Beijing Institute of Ophthalmology, Department of Ophthalmology and Eye Hospital, Tongren Hospital, Capital University of Medical Science, Beijing, China.

出版信息

Ophthalmic Res. 2007;39(4):241-2. doi: 10.1159/000104833. Epub 2007 Jun 29.

Abstract

PURPOSE

To examine transpupillary thermotherapy combined with intravitreal triamcinolone for treatment of subfoveal choroidal neovascularization.

METHODS

The clinical interventional, noncomparative, case series study included 14 patients (14 eyes) with choroidal neovascularization (age-related macular degeneration, n = 11; high myopia, n = 2; unknown reason, n = 1), who underwent transpupillary thermotherapy (75-150 mW, 60 s, 500-3,000 microm), followed by an intravitreal triamcinolone injection (10 mg).

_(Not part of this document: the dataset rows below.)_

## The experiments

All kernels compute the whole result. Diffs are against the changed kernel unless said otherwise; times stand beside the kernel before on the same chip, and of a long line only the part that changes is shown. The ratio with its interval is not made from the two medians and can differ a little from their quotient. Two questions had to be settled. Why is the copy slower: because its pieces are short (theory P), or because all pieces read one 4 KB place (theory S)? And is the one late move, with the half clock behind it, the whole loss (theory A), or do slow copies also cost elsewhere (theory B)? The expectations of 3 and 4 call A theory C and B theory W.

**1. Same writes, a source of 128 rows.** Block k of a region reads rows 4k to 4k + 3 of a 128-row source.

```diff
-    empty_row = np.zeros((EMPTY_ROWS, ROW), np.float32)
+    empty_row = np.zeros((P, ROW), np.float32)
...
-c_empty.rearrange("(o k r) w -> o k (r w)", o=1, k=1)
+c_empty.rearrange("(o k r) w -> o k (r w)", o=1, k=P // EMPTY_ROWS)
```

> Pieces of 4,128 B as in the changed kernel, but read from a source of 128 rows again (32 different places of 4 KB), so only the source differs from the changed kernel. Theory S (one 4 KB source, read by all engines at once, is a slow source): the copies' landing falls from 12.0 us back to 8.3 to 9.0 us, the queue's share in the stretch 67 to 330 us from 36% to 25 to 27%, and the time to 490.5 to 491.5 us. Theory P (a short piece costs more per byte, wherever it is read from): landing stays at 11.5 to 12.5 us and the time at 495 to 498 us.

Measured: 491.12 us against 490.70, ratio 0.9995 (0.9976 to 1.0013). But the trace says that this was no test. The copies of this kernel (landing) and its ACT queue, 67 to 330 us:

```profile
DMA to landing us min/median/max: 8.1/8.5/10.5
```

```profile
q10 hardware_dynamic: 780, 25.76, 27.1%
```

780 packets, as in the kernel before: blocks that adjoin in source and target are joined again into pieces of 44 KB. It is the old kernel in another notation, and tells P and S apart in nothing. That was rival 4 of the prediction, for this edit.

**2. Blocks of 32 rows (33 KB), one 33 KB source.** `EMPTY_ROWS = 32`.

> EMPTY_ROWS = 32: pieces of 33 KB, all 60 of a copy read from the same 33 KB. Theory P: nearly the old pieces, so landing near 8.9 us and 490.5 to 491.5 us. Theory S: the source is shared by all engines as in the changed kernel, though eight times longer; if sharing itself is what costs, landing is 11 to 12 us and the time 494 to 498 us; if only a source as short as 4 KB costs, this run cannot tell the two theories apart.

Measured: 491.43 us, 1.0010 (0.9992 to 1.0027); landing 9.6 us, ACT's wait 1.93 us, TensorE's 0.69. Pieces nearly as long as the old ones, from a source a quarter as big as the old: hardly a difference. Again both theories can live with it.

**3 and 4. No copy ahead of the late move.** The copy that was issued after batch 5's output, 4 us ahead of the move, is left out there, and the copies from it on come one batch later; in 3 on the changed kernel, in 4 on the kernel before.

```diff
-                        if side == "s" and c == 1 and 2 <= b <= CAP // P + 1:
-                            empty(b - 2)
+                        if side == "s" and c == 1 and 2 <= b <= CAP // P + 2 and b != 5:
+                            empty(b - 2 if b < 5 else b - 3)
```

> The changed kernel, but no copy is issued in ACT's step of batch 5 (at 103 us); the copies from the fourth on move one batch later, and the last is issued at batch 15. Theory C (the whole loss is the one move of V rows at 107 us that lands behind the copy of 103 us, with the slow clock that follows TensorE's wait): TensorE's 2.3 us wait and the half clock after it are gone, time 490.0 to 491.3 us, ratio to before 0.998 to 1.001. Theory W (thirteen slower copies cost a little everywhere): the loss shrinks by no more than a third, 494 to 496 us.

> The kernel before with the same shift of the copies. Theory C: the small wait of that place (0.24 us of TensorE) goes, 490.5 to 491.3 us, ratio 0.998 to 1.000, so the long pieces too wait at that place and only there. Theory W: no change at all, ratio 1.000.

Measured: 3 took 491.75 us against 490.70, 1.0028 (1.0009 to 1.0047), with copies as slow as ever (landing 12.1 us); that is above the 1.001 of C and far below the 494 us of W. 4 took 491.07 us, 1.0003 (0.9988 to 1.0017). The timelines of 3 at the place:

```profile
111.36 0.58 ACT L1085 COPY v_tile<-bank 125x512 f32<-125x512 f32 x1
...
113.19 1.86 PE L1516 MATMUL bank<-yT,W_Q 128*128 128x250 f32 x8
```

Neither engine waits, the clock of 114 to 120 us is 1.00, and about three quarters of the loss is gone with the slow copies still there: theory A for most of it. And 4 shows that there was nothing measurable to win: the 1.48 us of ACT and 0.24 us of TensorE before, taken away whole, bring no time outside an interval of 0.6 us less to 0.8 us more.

Follow-up was at least 6 months.

RESULTS

Visual acuity increased by 3 lines in 3 (21%) eyes at 3 months, and in 3 (21%) eyes at 6 months of follow-up. None of the patients experienced a visual acuity loss of 3 or more lines. At the 6-month follow-up, mean visual acuity was improved by 1.36 +/- 1.16 lines. Retreatment by transpupillary thermotherapy was performed for 3 (21%) eyes at 3 months, and for 1 (7%) eye at 6 months of follow-up.

CONCLUSIONS

Transpupillary thermotherapy combined with intravitreal triamcinolone may be a therapeutic option for choroidal neovascularization particularly if other treatment modalities are not available.

摘要

目的

探讨经瞳孔温热疗法联合玻璃体内注射曲安奈德治疗黄斑下脉络膜新生血管的疗效。

方法

本临床干预性、非对照性病例系列研究纳入了14例(14只眼)脉络膜新生血管患者(年龄相关性黄斑变性11例;高度近视2例;原因不明1例),接受经瞳孔温热疗法(75 - 150 mW,60秒,500 - 3000微米),随后玻璃体内注射曲安奈德(10毫克)。随访至少6个月。

结果

随访3个月时,3只眼(21%)视力提高3行,随访6个月时,3只眼(21%)视力提高3行。无患者视力下降3行或更多。在6个月随访时,平均视力提高1.36±1.16行。随访3个月时,3只眼(21%)接受了经瞳孔温热疗法再治疗,随访6个月时,1只眼(7%)接受了再治疗。

结论

经瞳孔温热疗法联合玻璃体内注射曲安奈德可能是脉络膜新生血管的一种治疗选择,尤其是在没有其他治疗方式可用时。